Retrieve each line that contains the word "steps" from the entries below.
++++
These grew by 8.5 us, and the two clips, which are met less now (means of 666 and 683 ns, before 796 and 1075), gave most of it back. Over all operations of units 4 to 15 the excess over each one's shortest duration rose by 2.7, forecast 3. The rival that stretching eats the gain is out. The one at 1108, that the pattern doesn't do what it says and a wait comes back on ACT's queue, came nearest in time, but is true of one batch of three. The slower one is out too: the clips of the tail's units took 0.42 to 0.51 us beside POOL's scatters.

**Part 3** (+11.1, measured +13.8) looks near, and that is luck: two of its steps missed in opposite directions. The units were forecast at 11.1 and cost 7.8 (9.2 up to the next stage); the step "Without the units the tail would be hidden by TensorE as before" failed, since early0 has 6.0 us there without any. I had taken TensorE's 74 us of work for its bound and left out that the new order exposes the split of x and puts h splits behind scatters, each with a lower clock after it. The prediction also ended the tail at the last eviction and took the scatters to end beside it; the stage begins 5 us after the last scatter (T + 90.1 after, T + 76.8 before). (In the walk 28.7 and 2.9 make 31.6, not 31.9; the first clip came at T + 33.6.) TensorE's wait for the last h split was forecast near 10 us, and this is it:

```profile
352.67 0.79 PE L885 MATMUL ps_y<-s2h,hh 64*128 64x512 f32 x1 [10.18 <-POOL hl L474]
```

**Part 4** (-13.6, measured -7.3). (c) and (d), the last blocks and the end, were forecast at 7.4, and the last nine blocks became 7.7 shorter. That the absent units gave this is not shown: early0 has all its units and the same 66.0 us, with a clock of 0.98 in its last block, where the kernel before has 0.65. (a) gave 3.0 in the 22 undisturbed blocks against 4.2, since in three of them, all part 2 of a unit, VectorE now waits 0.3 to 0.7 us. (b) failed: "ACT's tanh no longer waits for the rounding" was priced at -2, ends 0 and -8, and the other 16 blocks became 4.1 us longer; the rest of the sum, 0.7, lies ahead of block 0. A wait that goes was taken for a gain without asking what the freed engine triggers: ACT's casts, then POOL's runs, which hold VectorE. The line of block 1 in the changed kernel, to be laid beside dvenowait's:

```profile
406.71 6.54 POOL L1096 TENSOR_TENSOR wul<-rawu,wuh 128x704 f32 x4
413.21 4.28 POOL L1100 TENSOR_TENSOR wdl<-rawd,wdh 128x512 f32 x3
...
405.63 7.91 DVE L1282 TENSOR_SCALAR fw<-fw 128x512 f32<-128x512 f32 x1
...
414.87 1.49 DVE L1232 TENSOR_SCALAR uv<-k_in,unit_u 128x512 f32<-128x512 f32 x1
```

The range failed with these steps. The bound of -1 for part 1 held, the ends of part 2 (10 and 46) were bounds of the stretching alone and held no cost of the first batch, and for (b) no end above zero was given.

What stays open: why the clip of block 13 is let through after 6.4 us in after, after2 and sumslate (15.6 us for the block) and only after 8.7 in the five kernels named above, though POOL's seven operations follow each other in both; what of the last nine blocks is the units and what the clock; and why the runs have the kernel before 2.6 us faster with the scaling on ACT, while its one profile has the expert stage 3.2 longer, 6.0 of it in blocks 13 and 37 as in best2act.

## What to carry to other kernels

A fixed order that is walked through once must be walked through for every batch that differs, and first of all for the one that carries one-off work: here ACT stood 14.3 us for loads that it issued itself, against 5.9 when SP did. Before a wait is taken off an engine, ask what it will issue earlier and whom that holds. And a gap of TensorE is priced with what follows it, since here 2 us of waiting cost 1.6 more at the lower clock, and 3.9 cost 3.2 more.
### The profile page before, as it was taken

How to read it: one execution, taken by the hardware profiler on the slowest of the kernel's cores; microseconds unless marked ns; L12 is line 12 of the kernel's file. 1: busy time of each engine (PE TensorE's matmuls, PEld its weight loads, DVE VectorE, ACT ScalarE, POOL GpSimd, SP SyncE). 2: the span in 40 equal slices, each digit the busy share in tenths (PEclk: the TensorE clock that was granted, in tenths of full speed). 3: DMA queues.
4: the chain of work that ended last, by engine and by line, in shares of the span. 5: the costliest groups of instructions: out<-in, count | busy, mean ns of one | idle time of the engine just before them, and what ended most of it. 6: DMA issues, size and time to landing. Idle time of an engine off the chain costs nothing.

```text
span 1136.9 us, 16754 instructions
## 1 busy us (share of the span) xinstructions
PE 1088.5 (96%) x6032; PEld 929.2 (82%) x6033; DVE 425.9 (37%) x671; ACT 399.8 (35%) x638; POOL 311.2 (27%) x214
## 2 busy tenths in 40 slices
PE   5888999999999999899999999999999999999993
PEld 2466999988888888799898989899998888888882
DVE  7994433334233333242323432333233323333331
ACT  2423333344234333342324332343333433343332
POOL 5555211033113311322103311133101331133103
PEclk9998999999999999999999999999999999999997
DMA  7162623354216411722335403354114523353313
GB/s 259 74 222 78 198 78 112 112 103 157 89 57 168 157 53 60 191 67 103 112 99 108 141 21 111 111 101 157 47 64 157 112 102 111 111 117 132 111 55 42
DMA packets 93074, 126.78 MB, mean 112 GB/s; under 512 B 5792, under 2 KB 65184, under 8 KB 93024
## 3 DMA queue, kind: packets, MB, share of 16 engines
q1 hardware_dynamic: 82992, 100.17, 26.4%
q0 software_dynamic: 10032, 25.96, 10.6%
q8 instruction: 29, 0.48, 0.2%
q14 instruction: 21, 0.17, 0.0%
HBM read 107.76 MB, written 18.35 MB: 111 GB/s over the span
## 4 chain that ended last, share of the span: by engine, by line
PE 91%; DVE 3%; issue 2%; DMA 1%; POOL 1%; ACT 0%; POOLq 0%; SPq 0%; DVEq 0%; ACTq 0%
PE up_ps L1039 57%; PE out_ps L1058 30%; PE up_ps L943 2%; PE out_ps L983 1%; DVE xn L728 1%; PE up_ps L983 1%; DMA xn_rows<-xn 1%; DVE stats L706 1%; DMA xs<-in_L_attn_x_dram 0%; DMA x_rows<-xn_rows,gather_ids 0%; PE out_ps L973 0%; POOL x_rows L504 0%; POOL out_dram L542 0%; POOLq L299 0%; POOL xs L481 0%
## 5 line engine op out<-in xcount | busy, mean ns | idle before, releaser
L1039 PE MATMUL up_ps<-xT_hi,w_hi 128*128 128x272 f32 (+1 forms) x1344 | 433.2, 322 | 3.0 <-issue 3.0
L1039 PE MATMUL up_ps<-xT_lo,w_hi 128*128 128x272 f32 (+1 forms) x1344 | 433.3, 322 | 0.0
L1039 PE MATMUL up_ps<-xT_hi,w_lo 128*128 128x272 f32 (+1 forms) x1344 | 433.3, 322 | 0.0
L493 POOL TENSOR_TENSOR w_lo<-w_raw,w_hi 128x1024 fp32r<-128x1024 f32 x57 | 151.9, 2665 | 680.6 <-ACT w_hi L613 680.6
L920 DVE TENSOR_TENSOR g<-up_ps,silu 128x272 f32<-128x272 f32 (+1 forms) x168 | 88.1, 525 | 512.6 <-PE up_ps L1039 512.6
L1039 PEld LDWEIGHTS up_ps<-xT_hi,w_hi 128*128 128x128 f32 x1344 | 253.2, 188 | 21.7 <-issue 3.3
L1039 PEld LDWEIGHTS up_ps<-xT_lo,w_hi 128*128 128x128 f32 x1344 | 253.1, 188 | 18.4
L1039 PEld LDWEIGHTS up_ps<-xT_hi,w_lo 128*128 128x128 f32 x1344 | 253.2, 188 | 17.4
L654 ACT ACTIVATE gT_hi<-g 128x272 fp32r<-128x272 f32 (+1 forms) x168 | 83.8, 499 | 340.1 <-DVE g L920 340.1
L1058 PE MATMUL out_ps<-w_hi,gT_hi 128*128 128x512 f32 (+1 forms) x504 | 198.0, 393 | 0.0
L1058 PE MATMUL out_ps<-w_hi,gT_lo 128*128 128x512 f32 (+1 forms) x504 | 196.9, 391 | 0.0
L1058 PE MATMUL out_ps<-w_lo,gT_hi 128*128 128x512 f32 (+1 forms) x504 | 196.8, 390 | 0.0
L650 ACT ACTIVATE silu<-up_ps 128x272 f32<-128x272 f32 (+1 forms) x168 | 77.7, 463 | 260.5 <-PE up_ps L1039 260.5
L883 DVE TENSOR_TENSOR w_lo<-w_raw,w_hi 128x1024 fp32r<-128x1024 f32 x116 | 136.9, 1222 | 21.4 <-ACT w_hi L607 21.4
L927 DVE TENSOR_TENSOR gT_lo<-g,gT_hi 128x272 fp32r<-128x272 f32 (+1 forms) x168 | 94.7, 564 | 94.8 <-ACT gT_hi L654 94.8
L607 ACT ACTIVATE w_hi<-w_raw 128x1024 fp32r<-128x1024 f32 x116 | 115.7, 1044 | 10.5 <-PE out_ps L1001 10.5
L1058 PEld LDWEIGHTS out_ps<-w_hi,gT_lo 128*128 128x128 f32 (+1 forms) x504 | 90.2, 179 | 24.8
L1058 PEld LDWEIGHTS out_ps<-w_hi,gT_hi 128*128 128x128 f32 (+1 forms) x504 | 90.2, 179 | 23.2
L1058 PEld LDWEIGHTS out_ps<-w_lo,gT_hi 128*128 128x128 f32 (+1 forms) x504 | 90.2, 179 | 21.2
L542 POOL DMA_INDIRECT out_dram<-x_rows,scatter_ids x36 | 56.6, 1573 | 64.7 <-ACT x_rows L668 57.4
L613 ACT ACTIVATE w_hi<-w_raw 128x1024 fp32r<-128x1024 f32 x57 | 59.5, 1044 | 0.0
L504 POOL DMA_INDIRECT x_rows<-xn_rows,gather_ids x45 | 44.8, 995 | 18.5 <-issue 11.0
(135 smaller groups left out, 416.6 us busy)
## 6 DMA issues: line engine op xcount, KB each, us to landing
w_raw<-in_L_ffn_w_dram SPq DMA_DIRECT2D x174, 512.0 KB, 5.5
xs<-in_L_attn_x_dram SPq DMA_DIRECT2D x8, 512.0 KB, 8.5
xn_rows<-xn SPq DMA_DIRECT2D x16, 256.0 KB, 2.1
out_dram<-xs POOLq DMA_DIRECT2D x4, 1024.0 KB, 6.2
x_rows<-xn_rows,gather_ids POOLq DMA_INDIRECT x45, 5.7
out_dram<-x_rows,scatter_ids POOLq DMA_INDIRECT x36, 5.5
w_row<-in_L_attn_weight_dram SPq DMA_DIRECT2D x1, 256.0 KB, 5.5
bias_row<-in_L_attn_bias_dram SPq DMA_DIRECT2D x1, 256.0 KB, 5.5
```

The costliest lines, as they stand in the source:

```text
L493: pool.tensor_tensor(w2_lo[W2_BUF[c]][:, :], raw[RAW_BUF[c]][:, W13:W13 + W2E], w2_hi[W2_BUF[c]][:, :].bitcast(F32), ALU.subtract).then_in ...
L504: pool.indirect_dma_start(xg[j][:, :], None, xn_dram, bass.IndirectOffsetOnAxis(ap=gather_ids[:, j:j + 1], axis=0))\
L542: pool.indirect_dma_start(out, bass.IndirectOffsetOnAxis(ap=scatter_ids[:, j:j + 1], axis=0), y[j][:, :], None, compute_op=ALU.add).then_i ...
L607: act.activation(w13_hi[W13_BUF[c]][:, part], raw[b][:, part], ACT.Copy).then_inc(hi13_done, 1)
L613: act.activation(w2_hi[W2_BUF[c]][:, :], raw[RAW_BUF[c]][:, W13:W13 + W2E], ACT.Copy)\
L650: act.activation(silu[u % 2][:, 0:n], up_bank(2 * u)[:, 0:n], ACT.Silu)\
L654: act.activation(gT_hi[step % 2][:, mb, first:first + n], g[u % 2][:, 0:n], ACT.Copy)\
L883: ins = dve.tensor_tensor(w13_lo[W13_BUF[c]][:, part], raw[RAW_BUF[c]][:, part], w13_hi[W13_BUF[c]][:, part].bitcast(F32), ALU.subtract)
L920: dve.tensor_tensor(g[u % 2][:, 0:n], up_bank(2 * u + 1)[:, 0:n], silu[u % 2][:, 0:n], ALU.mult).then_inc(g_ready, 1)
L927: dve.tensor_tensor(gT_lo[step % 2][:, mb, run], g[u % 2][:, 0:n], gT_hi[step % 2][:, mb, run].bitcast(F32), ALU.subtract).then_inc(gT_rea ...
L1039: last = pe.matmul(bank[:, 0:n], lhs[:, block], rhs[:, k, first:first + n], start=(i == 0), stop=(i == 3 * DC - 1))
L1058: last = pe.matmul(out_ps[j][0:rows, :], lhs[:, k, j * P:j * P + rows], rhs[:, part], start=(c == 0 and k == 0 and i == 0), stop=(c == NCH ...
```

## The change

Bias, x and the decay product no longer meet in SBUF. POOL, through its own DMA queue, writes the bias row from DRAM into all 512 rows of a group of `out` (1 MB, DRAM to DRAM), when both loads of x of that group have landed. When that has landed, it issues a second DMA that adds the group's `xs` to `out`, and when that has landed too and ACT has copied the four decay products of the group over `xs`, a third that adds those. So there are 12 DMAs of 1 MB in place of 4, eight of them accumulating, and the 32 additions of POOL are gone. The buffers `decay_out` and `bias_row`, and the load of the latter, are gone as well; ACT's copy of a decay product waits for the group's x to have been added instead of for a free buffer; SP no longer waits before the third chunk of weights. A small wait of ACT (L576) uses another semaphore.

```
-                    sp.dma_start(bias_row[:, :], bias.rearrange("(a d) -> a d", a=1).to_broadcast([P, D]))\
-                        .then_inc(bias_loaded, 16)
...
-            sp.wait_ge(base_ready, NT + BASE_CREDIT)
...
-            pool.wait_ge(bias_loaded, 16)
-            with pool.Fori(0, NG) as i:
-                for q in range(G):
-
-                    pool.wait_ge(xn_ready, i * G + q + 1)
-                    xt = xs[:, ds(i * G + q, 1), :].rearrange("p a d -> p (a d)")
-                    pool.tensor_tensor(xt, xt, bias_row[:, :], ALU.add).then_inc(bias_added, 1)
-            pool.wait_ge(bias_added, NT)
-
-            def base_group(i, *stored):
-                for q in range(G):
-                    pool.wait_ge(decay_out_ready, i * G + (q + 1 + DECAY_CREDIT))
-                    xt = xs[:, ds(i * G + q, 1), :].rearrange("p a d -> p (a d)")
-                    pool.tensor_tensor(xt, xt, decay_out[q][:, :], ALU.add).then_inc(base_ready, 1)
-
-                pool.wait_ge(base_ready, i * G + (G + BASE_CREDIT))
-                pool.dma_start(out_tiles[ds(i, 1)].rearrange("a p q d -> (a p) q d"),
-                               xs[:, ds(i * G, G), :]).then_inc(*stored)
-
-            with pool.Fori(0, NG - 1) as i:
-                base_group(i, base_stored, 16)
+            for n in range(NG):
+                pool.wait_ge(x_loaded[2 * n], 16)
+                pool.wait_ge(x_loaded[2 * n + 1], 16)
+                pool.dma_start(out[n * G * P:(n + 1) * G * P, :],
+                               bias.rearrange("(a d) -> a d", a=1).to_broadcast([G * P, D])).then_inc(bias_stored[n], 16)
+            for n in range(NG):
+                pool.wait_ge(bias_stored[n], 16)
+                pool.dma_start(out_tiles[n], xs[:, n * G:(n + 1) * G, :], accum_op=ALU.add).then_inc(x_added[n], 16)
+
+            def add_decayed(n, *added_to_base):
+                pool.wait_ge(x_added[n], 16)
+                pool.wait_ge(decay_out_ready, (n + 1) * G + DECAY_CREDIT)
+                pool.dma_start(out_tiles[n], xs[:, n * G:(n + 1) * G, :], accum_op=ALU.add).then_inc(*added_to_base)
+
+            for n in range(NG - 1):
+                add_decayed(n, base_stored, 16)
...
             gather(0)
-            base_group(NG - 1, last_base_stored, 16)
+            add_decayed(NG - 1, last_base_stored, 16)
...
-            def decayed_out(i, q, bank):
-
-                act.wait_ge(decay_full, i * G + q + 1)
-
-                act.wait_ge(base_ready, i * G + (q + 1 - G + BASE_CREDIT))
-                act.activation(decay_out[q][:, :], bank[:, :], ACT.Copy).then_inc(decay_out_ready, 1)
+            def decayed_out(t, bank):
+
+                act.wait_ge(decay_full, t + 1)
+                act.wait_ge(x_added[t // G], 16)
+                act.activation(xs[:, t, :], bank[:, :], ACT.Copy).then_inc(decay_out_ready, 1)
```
++++
▸ **Answer to this problem**:
**Part 3** (+11.1, measured +13.8) looks near, and that is luck: two of its steps missed in opposite directions. The units were forecast at 11.1 and cost 7.8 (9.2 up to the next stage); the step "Without the units the tail would be hidden by TensorE as before" failed, since early0 has 6.0 us there without any. I had taken TensorE's 74 us of work for its bound and left out that the new order exposes the split of x and puts h splits behind scatters, each with a lower clock after it. The prediction also ended the tail at the last eviction and took the scatters to end beside it; the stage begins 5 us after the last scatter (T + 90.1 after, T + 76.8 before). (In the walk 28.7 and 2.9 make 31.6, not 31.9; the first clip came at T + 33.6.) TensorE's wait for the last h split was forecast near 10 us, and this is it:
The range failed with these steps. The bound of -1 for part 1 held, the ends of part 2 (10 and 46) were bounds of the stretching alone and held no cost of the first batch, and for (b) no end above zero was given.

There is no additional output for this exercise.